A communication among separated agencies requires interfaces between them. There are several interfaces between the several people in the communication. There is a user interface for the end user, application programming interfaces for the programmers, testing interfaces for the testers. Typically there is documentation for each of these interfaces, too.
The communication between people is mediated by communication among computers and related systems. That mediated communication involves hardware (which may include computers, switching devices, processors that we may or may not think of as computers), protocols (which circumscribe the extents and limits of aspects of the communication), software (that may process the communication in some way, enhancing it or encapsulating it or compressing it or distorting it), and firmware (which itself may involve interfaces, data, programs, and protocols).
The product that enables the overall communication may be modeled in terms of structure (including computers, programs, modules, objects, classes, data objects within the classes, functions within the classes, and, yes, lines of code that enable those functions); in terms of functions that the product performs; in terms of data on which the program interacts; in terms of platforms upon which the program depends; in terms of operations that describe the way in which people use the program; and in terms of time and its interaction with the program.
This is just one set of ways of modeling or mapping the product. For the purposes of testing—questioning the product in order to evaluate it—we could conceive of many others. We could come up with a complexity map, or a map of Which Programmer Wrote Which Stuff, or Which Groups Specified Which Requirements. We could list our ideas about the program in terms of "things that involve localization and things that do not"; "things that involve currency and things that don't"; "database interactions and not-database-interactions"; "dialog layout"; "workflows"; ad infinitum. We could come up with lists of risks, subdivided into various categories. All of these models and maps provide us with ideas about relationships, about what might constitute "near" or "far away"—and consequently, potentially useful but potentially overwhelming numbers of ideas about the points around which things could be said or imagined to cluster.

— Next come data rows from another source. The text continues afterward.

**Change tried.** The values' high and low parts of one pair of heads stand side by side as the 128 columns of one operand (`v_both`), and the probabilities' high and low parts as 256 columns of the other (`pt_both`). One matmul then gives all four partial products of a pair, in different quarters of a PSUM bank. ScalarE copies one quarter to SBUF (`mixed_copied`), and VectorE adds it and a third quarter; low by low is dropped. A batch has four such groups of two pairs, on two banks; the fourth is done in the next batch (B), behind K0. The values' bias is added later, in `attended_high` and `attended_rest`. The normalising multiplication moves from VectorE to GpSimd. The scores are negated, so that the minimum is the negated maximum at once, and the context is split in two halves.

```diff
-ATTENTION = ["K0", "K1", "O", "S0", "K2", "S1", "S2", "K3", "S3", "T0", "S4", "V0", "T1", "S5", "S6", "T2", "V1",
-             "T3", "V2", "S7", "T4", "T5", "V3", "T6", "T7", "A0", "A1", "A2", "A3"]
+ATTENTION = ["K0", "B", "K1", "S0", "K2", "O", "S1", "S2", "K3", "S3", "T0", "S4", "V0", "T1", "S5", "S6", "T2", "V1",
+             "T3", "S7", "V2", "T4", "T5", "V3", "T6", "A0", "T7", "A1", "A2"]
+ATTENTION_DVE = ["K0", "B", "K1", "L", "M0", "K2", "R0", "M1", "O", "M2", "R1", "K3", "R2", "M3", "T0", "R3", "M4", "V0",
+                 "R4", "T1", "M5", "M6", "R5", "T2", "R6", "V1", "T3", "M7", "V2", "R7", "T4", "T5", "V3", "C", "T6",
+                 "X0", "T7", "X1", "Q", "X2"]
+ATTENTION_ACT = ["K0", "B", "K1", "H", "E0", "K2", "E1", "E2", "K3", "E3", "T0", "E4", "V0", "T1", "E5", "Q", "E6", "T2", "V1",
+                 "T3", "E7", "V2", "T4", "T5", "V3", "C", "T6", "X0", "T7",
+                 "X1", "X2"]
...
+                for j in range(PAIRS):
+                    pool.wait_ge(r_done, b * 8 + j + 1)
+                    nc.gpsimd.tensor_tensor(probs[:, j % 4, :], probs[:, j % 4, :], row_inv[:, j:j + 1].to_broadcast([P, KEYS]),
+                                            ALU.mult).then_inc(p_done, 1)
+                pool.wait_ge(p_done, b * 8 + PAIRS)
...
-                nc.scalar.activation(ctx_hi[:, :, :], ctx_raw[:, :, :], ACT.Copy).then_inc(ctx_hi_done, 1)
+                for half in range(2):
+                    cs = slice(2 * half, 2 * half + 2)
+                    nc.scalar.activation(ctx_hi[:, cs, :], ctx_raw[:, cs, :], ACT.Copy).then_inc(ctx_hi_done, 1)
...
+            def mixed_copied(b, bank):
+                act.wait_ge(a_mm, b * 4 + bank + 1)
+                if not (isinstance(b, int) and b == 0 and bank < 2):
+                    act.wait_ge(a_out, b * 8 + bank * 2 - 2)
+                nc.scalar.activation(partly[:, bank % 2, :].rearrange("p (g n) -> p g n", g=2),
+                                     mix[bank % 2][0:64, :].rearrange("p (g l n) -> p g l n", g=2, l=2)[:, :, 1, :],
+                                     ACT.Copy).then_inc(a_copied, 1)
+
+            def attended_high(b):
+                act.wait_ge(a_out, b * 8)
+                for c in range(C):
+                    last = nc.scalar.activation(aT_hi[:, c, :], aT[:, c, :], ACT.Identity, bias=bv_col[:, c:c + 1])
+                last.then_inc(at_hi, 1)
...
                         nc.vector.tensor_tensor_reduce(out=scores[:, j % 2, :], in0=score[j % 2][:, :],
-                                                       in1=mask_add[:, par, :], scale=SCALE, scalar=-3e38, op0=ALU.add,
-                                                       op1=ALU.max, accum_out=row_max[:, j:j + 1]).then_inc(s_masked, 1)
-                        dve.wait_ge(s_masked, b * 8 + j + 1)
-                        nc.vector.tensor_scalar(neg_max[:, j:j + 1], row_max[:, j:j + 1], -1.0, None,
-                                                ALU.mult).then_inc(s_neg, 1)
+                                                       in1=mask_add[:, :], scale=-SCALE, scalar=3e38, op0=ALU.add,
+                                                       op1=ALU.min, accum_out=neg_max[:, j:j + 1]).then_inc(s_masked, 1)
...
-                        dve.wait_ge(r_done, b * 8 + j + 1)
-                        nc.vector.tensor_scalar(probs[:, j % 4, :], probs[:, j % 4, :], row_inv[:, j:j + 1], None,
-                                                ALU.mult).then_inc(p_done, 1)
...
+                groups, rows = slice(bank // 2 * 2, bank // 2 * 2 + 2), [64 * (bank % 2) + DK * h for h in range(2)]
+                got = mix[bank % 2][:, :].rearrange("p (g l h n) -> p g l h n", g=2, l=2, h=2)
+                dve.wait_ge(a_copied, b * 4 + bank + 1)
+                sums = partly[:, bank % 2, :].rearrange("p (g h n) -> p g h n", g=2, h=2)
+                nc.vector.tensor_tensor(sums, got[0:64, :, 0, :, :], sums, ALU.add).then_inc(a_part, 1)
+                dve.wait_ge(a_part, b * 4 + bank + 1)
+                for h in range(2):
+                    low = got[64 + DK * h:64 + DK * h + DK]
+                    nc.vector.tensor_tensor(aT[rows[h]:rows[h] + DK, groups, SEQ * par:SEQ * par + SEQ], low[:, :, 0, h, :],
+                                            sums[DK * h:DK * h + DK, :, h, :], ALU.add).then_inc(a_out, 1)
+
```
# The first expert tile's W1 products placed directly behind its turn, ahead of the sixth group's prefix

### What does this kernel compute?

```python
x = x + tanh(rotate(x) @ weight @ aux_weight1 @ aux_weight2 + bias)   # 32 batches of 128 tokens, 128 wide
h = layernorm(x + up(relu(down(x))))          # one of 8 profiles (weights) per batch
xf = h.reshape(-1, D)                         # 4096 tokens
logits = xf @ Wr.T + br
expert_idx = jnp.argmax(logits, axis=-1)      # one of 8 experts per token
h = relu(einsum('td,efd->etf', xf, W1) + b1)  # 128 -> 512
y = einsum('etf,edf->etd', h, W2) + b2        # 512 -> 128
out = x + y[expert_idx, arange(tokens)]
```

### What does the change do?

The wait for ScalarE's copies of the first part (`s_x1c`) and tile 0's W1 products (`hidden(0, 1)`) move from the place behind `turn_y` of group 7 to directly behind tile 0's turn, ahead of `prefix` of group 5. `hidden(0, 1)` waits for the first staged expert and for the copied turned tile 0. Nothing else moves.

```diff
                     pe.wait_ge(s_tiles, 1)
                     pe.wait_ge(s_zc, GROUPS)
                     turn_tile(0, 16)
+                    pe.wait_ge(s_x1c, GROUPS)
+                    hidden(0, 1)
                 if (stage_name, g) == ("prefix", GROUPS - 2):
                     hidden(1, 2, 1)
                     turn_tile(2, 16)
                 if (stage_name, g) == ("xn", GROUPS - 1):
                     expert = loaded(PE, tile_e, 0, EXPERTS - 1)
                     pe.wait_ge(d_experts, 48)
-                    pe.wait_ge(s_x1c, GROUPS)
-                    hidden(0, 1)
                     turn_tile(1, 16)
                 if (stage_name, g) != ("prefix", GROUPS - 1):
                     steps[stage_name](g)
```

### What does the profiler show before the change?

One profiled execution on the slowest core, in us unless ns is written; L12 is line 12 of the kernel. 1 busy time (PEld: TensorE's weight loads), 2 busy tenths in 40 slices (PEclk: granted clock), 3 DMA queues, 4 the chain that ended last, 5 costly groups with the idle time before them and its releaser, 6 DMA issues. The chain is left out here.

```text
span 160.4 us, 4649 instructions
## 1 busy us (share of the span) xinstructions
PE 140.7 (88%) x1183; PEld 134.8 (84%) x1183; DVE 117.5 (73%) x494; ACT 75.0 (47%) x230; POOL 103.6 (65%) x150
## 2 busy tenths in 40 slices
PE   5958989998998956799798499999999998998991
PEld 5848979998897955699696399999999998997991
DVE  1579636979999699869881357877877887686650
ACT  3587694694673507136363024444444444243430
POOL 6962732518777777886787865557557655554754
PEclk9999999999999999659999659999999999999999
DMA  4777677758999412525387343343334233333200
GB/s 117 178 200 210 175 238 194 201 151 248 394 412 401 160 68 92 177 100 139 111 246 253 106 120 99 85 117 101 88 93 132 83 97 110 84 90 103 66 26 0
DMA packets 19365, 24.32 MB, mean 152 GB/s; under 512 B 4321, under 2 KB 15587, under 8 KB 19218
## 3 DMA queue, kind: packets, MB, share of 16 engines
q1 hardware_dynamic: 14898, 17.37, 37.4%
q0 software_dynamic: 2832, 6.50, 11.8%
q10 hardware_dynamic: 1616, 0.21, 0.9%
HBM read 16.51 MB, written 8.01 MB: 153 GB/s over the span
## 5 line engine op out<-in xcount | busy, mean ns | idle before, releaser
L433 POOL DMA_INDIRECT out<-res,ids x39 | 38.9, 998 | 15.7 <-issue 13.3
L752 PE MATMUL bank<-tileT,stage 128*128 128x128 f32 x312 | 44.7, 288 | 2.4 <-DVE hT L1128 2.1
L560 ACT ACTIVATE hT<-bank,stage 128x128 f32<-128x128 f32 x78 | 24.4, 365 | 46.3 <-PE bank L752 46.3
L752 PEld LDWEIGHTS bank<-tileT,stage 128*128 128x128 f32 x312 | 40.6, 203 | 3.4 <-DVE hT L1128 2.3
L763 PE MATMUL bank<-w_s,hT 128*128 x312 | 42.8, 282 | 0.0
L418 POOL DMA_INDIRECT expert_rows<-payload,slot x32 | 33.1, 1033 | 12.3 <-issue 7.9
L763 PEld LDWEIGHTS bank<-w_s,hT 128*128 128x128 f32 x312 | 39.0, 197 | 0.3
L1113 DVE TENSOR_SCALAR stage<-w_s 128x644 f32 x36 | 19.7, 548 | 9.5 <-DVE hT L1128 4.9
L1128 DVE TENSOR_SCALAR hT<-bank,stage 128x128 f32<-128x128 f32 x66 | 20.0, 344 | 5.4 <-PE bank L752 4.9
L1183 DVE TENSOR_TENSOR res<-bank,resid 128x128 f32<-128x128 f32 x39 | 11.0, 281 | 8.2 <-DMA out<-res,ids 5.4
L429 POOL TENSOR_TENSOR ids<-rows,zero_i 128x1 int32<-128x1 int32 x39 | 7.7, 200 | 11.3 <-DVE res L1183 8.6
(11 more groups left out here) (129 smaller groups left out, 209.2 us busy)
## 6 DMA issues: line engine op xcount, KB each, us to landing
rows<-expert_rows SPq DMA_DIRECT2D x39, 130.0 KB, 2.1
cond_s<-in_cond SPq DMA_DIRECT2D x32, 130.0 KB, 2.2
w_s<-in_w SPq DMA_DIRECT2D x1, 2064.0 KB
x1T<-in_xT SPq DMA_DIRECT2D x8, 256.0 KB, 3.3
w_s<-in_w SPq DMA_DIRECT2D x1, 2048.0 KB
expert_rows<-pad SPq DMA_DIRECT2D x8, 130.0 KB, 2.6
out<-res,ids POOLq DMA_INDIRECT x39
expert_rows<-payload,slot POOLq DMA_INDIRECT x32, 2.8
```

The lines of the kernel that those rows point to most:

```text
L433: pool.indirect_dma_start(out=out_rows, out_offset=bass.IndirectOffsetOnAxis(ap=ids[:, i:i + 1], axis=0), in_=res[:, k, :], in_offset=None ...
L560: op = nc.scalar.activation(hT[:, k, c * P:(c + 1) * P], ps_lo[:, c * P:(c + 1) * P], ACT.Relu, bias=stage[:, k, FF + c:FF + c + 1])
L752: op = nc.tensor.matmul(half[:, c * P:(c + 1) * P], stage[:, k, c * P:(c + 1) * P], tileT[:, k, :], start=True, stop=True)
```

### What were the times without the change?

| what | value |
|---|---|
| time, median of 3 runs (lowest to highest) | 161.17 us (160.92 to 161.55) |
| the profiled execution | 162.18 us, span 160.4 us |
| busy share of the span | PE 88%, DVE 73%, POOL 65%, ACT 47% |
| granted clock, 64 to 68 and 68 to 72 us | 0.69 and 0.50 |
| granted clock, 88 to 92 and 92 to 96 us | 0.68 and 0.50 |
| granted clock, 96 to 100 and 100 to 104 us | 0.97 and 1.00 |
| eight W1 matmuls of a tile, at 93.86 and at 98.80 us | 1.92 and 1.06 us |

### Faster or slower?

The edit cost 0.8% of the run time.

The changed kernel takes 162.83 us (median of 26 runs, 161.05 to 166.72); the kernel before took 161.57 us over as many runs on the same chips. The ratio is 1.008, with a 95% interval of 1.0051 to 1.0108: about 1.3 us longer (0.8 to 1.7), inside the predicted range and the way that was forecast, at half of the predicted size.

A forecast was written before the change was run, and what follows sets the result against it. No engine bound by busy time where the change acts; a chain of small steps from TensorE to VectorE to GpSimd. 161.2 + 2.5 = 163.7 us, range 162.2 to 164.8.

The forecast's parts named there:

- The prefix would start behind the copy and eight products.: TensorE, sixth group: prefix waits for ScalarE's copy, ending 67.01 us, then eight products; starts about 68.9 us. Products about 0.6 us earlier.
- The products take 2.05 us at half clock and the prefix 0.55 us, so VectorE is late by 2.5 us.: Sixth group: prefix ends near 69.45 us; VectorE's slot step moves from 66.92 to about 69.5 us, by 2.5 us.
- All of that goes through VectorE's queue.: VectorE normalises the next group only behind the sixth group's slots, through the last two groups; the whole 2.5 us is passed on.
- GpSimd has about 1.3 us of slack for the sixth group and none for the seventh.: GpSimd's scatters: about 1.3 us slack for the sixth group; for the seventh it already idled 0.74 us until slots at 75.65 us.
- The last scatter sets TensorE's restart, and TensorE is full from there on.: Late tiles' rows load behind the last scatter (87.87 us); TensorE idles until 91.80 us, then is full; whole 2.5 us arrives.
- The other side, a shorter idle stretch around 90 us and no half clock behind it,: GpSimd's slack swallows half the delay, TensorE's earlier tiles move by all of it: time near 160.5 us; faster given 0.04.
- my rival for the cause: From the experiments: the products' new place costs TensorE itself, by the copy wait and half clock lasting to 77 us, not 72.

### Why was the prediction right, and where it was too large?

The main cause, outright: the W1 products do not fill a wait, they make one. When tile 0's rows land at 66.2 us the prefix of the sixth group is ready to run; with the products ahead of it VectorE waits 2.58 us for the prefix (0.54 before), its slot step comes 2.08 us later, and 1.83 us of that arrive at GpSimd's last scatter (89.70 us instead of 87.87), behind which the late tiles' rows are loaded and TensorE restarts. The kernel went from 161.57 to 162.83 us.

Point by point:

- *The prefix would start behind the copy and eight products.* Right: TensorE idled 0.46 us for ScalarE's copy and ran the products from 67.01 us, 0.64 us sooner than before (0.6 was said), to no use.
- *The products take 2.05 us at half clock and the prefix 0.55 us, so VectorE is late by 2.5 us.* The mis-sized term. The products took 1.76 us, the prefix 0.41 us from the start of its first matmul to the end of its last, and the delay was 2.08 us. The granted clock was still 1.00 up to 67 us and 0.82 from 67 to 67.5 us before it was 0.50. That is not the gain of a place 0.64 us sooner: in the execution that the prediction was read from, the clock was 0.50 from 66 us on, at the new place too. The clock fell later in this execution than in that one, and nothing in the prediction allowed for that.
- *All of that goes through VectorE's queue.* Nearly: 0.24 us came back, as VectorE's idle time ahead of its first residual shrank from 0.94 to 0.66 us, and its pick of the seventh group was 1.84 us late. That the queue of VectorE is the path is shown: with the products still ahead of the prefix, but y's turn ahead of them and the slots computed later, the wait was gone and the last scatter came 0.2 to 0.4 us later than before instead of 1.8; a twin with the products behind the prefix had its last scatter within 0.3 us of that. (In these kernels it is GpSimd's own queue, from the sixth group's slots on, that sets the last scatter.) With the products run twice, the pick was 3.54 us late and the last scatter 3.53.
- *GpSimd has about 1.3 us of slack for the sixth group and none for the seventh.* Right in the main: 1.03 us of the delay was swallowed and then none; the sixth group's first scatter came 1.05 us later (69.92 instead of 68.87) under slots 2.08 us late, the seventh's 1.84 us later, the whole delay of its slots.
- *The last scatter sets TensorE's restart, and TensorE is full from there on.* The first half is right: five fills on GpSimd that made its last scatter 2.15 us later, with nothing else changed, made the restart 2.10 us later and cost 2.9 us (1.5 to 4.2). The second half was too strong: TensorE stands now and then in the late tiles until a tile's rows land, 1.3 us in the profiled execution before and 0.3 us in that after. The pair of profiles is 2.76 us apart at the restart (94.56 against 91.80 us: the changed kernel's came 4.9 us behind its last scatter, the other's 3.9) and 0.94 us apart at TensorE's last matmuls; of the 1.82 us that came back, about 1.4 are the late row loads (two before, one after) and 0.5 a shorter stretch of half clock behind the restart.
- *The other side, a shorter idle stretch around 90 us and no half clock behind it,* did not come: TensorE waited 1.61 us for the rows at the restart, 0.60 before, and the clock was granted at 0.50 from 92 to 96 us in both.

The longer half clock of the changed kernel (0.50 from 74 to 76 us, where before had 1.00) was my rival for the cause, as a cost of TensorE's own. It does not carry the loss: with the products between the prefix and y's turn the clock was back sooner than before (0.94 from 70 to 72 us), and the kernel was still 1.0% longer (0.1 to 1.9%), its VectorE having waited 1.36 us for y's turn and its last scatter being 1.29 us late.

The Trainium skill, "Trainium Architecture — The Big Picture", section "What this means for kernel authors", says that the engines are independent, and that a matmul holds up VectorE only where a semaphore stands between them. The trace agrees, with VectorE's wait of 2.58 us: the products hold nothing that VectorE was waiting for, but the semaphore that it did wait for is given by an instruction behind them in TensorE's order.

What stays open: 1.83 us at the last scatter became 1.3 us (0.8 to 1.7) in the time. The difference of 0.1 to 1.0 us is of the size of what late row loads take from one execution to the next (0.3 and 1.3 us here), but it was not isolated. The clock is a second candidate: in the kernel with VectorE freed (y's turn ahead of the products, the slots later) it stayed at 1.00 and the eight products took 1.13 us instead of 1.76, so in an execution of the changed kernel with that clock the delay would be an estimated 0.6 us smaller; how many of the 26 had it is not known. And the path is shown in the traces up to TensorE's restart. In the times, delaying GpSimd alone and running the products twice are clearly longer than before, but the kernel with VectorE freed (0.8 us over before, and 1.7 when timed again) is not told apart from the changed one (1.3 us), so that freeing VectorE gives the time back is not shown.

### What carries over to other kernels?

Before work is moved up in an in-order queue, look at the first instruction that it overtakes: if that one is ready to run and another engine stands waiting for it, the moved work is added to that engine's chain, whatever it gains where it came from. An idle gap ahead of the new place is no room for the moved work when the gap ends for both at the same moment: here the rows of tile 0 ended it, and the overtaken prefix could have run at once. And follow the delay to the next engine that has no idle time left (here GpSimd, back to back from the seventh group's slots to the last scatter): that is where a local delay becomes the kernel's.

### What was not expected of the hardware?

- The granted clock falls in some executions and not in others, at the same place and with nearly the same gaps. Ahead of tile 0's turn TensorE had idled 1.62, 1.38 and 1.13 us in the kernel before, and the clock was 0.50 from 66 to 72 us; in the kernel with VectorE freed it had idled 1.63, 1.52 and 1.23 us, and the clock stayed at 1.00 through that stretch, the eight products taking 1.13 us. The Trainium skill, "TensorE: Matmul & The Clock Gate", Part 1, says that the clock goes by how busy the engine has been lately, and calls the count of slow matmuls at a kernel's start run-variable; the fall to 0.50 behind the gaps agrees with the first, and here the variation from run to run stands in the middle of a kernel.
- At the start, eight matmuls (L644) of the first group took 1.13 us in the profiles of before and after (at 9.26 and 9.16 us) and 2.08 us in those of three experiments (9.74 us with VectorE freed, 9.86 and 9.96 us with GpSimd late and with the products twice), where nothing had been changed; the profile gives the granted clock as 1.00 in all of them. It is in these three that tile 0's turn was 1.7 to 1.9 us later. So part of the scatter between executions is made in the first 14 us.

I have no problem believing in the notion of bug clusters. Certainly people tend to be good at some things, but not so good at others. Our conceptions of something might be very clear in some areas, more vague in others. It's reasonable to see an error in one place and infer that may be errors close to it. But "close" using what map? Proximity is multivariate.
Second, cost versus value. When I find a bug, it's wonderful to be able to use that information to find another one, so I often look for other bugs "clustered" "near" this one, based on whatever model I've been using or whatever factors I choose—consciously, subconsciously, or unconsciously—to apply to my understanding of what I perceive to be the bug. If I'm really on my game as a tester, I must also be ready to suspend certainty on whether my client will even agree that this is a bug. The factors that I perceive might be very important, and those models might be very powerful—or they might be total red herrings. So at the same time, I also have to consider the the opportunity cost of this activity, and the risk of not finding other bugs which might be more serious, or other information that might be more important in other, "far away" areas of my current model, or in different models altogether. It might be a better use of time to report the first problem that I find, noting my models and my suspicions, and let others (the designers, the business analysts, the programmers, the product managers) seek "related" problems using my models or their own.
The Bug Cluster Heuristic says to me "If you see a problem, suspect similar problems near it." This heuristic can useful to me, but it depends on my models and my notion of "near", and it depends on my considering carefully the cost and the value of further investigation, versus the value of obtaining broader or deeper coverage. A momentary pause for reflection on those questions could be time well spent.